Kibana 的索引管理不会更新文档计数
Kibana's index management won't update document count
我开始使用 elasticsearch-dsl 使用 elasticsearch 和 kibana。我正在遵循本指南:https://elasticsearch-dsl.readthedocs.io/en/latest/index.html#persistence-example
似乎一切正常。但是,当在 Kibana 的索引管理面板中刷新统计信息时,文档计数不会更新,直到我执行搜索(可能是巧合,但我对此表示怀疑)。
这是我插入弹性的代码:
connections.create_connection(hosts=['localhost'])
for index, doc in df.iterrows():
new_cluster = Cluster(meta={'id': doc.url_hashed},
title = doc.title,
cluster = doc.cluster,
url = doc.url,
paper = doc.paper,
published = doc.published,
entered = datetime.datetime.now()
)
new_cluster.save()
其中 "cluster" 是定义我的索引结构的自定义 class:
from datetime import datetime
from elasticsearch_dsl import Document, Date, Integer, Keyword, Text
from elasticsearch_dsl.connections import connections
class Cluster(Document):
title = Text(analyzer='standard', fields={'raw': Keyword()})
cluster = Integer()
url = Text()
paper = Text()
published = Date()
entered = Date()
class Index:
name = 'cluster'
def save(self, ** kwargs):
return super(Cluster, self).save(** kwargs)
这是我正在查看的面板:https://www.screencast.com/t/zpEhv66Np
在 运行 上面的 "for" 循环并单击 Kibana 上的 "Reload indices" 按钮后,数字保持不变。他们只改变我在我的脚本上执行搜索(只是为了测试):
s2 = Search(using=client, index="cluster")
test_df = pd.DataFrame(d.to_dict() for d in s2.scan())
为什么会这样?
非常感谢!
首先,你有 1 个节点(可能是主节点和数据节点),在索引管理中它说你的索引状态是 yellow
这意味着副本分片没有分配(你不能有副本如果你只有1个节点,因为副本意味着把那些主分片放在另一个节点上。
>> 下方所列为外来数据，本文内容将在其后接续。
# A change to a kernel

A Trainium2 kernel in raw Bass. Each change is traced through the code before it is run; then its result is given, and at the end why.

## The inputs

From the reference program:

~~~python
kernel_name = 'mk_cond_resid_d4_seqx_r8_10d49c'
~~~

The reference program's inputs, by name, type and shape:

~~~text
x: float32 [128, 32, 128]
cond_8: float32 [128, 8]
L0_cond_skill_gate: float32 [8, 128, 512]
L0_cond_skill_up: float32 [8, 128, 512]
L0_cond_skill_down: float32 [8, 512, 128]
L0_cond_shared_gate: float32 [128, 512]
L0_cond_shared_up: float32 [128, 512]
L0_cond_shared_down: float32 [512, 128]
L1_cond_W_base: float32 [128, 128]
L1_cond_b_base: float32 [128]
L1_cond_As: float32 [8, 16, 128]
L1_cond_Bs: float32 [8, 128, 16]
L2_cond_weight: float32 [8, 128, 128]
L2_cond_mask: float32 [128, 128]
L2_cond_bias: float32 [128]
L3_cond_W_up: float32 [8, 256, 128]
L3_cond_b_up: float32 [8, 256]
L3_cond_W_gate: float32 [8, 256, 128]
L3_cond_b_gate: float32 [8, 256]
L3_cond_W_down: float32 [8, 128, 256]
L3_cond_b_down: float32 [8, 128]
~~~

如果你想要1个副本,你需要至少有2个数据节点)。您需要将索引的副本数设置为 0,以使集群再次处于绿色状态:
PUT /<YOUR_INDEX>/_settings
{
"index" : {
"number_of_replicas" : 0
}
}
至于索引计数,批量操作后需要flush
将文件写入磁盘。来自文档:
Flushing an index is the process of making sure that any data that is
currently only stored in the transaction log is also permanently
stored in the Lucene index. When restarting, Elasticsearch replays any
unflushed operations from the transaction log into the Lucene index to
bring it back into the state that it was in before the restart.
Elasticsearch automatically triggers flushes as needed, using
heuristics that trade off the size of the unflushed transaction log
against the cost of performing each flush.
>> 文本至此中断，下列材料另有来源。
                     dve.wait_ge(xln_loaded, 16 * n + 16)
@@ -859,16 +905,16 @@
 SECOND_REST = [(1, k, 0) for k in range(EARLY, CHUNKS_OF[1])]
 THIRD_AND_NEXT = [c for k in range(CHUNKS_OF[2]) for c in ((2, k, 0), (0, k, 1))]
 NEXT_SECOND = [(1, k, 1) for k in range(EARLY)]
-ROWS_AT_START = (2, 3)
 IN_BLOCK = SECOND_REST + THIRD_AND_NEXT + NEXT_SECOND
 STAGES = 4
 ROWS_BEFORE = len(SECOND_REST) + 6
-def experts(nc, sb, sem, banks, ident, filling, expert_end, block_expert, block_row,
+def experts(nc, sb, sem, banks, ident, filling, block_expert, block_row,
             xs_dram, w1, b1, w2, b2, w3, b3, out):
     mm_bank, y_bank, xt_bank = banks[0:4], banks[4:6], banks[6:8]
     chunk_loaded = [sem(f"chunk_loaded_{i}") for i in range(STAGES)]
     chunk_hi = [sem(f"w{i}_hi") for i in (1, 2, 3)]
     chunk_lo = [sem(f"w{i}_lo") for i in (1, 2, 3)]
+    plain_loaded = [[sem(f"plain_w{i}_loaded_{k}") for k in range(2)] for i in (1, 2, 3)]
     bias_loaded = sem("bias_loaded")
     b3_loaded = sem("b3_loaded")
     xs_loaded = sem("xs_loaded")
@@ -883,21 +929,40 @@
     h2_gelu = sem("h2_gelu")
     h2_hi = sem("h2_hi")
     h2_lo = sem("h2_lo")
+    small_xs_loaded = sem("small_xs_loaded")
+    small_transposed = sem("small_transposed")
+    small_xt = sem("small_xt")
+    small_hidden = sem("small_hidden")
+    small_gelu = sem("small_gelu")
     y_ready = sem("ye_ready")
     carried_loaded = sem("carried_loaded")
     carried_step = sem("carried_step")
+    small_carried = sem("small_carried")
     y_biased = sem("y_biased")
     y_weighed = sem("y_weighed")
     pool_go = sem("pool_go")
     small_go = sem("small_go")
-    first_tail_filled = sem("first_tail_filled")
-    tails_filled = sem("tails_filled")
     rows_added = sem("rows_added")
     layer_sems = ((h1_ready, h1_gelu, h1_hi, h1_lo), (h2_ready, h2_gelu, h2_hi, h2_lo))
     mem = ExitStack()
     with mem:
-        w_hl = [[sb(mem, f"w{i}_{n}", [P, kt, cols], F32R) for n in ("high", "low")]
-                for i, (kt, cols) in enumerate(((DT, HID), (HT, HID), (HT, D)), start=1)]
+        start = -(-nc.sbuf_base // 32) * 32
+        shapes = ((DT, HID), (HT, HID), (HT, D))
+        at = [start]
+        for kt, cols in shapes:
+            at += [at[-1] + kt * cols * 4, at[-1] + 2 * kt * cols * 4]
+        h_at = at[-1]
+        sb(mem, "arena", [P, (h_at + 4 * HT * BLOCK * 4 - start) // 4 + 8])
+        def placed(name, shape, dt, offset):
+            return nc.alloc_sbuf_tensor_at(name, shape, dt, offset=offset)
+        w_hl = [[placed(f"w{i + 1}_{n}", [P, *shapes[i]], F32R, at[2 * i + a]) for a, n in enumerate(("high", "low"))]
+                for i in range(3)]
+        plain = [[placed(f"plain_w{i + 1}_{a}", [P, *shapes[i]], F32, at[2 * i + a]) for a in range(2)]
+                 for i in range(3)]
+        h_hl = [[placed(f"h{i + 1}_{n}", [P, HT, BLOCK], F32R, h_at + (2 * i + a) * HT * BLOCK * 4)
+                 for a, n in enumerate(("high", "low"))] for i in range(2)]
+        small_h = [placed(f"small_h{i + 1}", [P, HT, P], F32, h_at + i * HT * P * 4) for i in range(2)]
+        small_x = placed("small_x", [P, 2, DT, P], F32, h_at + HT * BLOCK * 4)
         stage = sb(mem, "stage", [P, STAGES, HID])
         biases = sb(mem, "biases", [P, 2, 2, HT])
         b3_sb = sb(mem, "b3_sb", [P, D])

Once each operation has been flushed it is permanently stored in the
Lucene index.
基本上,当你批量处理 N 个文档时,你不会立即看到它们,因为它们还没有写入 Lucene 索引。 bulk
操作完成后可以手动触发flush
:
POST /<YOUR_INDEX>/_flush
然后检查索引中的文档数量:
GET _cat/indices?v&s=index
您也可以强制每 N 秒刷新一次,例如:
PUT /<YOUR_INDEX>/_settings
{
"index" : {
"refresh_interval" : "1s"
}
}
您可以在 docs 中阅读更多相关信息,但我的建议是如果文档数量与您批量处理的文档数量相同,请不要担心,而是使用 Kibana dev tools
比 index management
GUI。
我开始使用 elasticsearch-dsl 使用 elasticsearch 和 kibana。我正在遵循本指南:https://elasticsearch-dsl.readthedocs.io/en/latest/index.html#persistence-example
似乎一切正常。但是,当在 Kibana 的索引管理面板中刷新统计信息时,文档计数不会更新,直到我执行搜索(可能是巧合,但我对此表示怀疑)。
这是我插入弹性的代码:
connections.create_connection(hosts=['localhost'])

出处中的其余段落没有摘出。